Problems arise, however, when the motivation of curiosity becomes the sole influence. If data scientists trap themselves in a bubble of theory and concept, instead of trying to grasp the material applications of their work relative to the business need, they can’t deliver the outcomes expected by the company. We can better prepare our candidates by helping them understand how their work fits into the company’s mission and value proposition to customers. Here are some tips for coaching prospects.

  • Reiterate the axiom of Ockham’s Razor—that the simplest solution is most likely the right one. Rather than relying on complicated techniques to impress, the simplest and most direct approaches are usually fine.
  • Make sure candidates understand that larger goals of the project and the core assumptions before taking the role. This provides clarity and allows them to question assumptions that may seem dubious, misplaced, or less effective than other courses of action.
  • Help them recognize the impact of their work on other stakeholders and the importance of communication.
  • Encourage them to think outside the box and bring their diversity of perspective to the attention of other team members.

Solid Software Engineering Skills Help

Magrabi astutely noted that many folks envision the ideal data scientist in academic terms, as a professorial AI guru who concentrates on the minutiae of mathematical formulas, conducts experiments on complicated methodologies, or introduces new statistical techniques tailored for a specific use case.

“But this is rarely necessary in the real world,” Magrabi clarified. “For most companies, standard models with decent accuracy are good enough and it is not worth it to invest the time and resources to turn decent models into the world’s best state-of-the-art models.”

We can help candidates by reiterating that it’s more efficient to build models with passing accuracy to quickly establish feedback cycles and accelerate the process of identifying the most valuable use cases.

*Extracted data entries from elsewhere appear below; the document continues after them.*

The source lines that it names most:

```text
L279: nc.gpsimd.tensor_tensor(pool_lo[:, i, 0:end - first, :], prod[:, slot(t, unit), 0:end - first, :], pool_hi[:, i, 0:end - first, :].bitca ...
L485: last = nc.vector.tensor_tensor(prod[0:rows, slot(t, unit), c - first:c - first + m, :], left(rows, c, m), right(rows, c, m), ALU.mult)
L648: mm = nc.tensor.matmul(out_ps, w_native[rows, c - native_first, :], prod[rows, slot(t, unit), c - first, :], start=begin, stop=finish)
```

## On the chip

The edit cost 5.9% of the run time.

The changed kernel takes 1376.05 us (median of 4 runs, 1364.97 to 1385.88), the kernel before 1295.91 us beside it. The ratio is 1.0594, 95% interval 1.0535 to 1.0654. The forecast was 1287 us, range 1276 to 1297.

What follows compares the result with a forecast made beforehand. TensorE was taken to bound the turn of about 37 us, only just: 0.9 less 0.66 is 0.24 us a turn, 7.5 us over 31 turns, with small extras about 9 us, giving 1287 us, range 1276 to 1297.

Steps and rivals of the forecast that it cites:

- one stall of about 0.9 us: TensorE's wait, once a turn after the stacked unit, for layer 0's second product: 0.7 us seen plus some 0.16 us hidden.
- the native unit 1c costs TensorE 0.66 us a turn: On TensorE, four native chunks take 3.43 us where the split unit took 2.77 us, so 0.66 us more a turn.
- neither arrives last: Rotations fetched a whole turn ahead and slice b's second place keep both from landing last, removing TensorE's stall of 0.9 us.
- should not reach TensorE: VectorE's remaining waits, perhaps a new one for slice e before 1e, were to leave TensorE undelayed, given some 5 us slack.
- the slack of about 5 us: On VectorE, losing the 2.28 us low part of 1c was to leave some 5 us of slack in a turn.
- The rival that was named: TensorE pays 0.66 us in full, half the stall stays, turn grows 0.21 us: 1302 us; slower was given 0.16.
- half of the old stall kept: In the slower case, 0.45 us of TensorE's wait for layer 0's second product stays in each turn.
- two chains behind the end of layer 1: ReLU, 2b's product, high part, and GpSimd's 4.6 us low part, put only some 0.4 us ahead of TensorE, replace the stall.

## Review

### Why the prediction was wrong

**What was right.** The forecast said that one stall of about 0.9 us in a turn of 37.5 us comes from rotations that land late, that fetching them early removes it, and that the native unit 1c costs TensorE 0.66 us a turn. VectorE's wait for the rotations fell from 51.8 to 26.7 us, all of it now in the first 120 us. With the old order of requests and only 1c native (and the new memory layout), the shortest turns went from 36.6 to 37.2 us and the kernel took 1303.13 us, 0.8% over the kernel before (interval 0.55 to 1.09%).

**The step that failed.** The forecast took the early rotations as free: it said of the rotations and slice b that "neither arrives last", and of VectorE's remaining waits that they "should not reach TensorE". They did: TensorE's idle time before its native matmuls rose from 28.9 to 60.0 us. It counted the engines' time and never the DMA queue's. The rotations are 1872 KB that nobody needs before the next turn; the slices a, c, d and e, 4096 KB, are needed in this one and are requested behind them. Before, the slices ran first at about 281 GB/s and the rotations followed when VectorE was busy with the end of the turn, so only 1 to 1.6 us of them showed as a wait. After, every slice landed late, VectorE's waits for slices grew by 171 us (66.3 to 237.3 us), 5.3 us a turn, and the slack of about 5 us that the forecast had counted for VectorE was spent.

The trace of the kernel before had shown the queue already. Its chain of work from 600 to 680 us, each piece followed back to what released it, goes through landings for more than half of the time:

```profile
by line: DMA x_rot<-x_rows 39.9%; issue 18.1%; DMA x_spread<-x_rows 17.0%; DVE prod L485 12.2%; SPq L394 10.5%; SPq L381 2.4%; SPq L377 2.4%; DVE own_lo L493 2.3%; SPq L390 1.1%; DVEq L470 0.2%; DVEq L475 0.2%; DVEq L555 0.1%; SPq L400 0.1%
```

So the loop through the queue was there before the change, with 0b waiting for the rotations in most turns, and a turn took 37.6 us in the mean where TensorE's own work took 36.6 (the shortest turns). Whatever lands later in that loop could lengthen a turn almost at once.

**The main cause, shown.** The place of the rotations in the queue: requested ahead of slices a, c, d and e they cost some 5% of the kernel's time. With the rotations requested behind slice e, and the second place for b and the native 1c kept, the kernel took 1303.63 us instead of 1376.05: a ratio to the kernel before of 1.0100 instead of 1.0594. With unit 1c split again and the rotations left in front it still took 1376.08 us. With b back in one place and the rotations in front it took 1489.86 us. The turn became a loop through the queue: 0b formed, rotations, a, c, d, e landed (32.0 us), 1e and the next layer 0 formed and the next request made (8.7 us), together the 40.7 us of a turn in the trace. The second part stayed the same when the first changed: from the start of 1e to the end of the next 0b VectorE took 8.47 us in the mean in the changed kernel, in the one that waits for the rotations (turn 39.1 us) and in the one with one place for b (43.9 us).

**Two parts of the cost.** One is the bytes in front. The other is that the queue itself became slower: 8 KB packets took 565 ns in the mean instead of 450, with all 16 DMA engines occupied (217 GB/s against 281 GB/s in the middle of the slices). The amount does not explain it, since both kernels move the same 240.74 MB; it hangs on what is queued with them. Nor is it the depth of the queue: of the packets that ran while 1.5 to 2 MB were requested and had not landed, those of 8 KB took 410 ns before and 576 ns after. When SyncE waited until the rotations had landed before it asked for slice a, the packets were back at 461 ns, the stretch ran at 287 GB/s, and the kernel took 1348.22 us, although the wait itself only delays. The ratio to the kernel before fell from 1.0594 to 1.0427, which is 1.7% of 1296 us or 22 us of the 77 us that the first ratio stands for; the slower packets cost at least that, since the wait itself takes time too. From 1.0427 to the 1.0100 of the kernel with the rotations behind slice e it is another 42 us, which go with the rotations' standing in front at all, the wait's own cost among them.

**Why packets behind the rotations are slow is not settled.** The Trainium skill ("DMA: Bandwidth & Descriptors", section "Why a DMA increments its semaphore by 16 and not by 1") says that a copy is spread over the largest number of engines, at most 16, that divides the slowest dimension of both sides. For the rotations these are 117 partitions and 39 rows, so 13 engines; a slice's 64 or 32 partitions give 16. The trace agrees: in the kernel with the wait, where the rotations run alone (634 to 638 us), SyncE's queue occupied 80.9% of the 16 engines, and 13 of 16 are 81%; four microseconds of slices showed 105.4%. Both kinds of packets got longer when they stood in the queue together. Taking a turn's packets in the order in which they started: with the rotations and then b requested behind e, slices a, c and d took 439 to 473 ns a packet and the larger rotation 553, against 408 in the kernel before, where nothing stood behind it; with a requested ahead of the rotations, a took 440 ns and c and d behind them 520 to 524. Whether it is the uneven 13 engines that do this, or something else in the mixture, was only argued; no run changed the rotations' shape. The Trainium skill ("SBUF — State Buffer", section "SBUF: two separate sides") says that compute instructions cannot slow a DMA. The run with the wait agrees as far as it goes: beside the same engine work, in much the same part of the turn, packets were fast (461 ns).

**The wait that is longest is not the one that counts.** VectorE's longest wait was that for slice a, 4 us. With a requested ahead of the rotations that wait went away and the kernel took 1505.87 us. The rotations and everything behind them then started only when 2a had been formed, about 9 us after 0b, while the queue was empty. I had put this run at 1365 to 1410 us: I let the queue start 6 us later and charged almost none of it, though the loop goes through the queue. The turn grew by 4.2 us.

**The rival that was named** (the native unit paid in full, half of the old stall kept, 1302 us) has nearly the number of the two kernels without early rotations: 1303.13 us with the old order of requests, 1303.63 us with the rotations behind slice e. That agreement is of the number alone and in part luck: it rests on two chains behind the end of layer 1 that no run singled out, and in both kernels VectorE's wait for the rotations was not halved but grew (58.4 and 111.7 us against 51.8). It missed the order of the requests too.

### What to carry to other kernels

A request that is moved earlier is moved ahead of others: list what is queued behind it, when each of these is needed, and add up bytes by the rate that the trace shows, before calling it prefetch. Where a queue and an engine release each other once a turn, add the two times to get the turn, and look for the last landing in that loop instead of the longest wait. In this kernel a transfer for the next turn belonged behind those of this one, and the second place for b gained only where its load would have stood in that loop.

And while data scientists aren’t tasked to deliver product code, “this whole process is much smoother and faster if data scientists are more familiar with software engineering principles,” Magrabi observed.

Take Time to Discuss Expectation Management

Data science, in the corporate world, persists as an ambiguous and somewhat confusing field. Just as new data scientists may not completely comprehend the corporate world, an organization’s teams may not fully realize what data scientists are supposed to do. “It is crucial for data scientists to proactively and consistently communicate with stakeholders to set clear expectations, catch misunderstandings early and bring everyone on the same page,” Magrabi emphasized.

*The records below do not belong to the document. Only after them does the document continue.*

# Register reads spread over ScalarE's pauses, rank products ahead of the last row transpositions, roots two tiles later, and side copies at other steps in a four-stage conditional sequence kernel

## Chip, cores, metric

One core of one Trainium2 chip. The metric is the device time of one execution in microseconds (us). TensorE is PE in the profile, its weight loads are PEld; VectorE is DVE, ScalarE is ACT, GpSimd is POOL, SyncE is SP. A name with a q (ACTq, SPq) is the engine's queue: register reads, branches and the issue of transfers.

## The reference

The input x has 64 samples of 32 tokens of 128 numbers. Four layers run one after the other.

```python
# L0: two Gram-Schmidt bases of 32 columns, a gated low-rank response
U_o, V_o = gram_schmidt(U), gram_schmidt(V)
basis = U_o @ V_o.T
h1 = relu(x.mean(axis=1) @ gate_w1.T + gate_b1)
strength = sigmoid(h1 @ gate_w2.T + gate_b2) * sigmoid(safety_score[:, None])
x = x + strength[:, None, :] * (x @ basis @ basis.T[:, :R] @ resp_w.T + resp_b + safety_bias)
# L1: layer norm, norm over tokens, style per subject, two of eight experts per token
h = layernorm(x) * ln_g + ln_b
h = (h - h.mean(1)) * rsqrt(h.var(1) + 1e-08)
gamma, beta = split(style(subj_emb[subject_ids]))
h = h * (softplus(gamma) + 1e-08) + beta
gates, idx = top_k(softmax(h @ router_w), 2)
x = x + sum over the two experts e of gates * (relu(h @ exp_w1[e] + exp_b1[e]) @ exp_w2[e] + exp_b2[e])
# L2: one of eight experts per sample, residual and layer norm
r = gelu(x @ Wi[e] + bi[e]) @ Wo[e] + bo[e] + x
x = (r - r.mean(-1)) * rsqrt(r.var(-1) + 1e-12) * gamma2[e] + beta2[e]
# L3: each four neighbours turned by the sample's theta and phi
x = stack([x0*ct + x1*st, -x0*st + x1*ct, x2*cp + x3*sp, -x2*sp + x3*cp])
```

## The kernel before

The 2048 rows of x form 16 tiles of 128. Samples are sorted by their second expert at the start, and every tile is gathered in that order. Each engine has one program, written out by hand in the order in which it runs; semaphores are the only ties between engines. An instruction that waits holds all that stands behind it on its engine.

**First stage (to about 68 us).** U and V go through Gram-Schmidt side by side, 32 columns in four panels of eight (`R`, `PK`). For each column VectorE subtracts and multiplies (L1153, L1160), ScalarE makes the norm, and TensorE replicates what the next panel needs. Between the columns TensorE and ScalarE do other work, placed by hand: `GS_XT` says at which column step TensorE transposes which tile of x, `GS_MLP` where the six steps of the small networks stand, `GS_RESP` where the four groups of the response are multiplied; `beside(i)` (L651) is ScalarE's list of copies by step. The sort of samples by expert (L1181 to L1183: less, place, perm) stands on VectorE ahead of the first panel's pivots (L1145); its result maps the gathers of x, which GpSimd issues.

Staffing professionals can help ease the transition of data scientists into the business realm by stressing the importance of consistent and transparent communications.

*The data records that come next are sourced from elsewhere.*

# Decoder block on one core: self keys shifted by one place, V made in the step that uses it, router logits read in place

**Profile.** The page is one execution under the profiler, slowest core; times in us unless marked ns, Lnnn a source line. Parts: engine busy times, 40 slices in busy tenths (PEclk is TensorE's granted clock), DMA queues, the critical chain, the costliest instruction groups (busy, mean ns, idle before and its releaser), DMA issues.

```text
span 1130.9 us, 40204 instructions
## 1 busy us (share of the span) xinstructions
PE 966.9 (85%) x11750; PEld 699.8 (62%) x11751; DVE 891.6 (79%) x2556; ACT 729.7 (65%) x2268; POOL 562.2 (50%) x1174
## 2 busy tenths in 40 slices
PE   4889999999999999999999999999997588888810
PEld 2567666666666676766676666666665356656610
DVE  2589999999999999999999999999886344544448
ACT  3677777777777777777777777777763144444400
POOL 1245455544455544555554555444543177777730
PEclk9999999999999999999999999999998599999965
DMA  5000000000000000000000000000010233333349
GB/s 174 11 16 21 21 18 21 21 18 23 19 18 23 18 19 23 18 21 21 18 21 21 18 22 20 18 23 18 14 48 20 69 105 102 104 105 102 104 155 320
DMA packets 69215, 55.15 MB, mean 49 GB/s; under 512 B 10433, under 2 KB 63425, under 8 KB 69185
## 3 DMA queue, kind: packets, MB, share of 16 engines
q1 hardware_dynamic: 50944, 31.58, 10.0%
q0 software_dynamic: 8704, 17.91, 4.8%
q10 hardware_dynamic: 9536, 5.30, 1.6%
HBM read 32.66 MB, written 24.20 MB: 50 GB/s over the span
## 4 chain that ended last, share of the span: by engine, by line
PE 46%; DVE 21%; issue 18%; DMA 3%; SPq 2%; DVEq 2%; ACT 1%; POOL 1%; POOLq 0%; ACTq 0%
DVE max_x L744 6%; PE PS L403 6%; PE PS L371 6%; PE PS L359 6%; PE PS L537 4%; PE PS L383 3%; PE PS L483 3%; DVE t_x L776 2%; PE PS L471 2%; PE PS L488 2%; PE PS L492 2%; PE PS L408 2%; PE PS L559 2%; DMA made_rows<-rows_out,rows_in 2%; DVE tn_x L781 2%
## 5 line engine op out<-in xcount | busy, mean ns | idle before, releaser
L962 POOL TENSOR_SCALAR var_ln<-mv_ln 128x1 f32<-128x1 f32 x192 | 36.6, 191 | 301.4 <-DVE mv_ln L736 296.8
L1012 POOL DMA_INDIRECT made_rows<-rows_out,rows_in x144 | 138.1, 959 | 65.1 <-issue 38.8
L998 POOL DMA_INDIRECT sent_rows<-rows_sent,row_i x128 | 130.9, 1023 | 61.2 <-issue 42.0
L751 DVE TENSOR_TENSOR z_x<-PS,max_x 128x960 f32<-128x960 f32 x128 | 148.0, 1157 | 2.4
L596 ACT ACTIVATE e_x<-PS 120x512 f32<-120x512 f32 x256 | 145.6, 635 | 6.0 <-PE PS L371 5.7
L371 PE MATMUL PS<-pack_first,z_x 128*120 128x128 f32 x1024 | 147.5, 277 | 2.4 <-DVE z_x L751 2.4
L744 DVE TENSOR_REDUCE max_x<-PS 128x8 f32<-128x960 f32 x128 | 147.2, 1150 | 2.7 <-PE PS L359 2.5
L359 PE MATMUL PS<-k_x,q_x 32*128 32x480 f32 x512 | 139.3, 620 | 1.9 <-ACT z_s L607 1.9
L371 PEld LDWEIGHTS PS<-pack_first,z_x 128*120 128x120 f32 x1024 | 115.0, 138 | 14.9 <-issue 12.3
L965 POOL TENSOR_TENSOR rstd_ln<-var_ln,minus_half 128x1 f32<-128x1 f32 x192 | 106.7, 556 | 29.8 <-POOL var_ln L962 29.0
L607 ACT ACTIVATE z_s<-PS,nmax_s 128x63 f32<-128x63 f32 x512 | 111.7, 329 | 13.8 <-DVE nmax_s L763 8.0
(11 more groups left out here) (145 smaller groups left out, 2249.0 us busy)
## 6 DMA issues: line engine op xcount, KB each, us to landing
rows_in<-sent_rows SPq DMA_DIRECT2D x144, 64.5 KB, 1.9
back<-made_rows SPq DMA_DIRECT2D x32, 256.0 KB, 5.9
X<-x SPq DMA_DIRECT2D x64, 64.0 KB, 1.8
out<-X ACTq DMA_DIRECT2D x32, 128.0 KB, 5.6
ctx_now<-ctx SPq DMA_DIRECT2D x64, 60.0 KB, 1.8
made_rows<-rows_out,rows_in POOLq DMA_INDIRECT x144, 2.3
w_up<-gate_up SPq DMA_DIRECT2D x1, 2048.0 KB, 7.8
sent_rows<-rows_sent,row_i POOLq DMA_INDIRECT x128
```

  • Encourage candidates to embrace diversity and recognize how the different backgrounds and goals of other stakeholders will affect expectations. Learning to adapt to these varying communication styles will help data scientists impart complex ideas in easily understood terms.
  • Tough as it may be, tell candidates to assertively manage project expectations. As Magrabi advised, they should “know when to dampen overly optimistic expectations and when to convince overly pessimistic colleagues.”
  • Most of all, remind candidates to always highlight the experimental nature of the work and not overpromise results when the outcome of the project seems uncertain.

Get Comfortable with Cloud Services

“Cloud computing is a core part of the data science tool kit,” Magrabi said. “There are just too many cases when fiddling around with a Jupyter notebook on a local machine reaches its limits and is not enough to get the job done.”

Cloud services have become an integral part of many businesses, and they’re particularly useful for training machine learning models, managing and sharing datasets, querying databases for analytics, and parallelizing “data preprocessing on a distributed cluster.”

Suggest to candidates that they gain a familiarity with the major cloud services platforms: Amazon Web Services (AWS), Microsoft Azure, and Google Cloud Platform (GCP).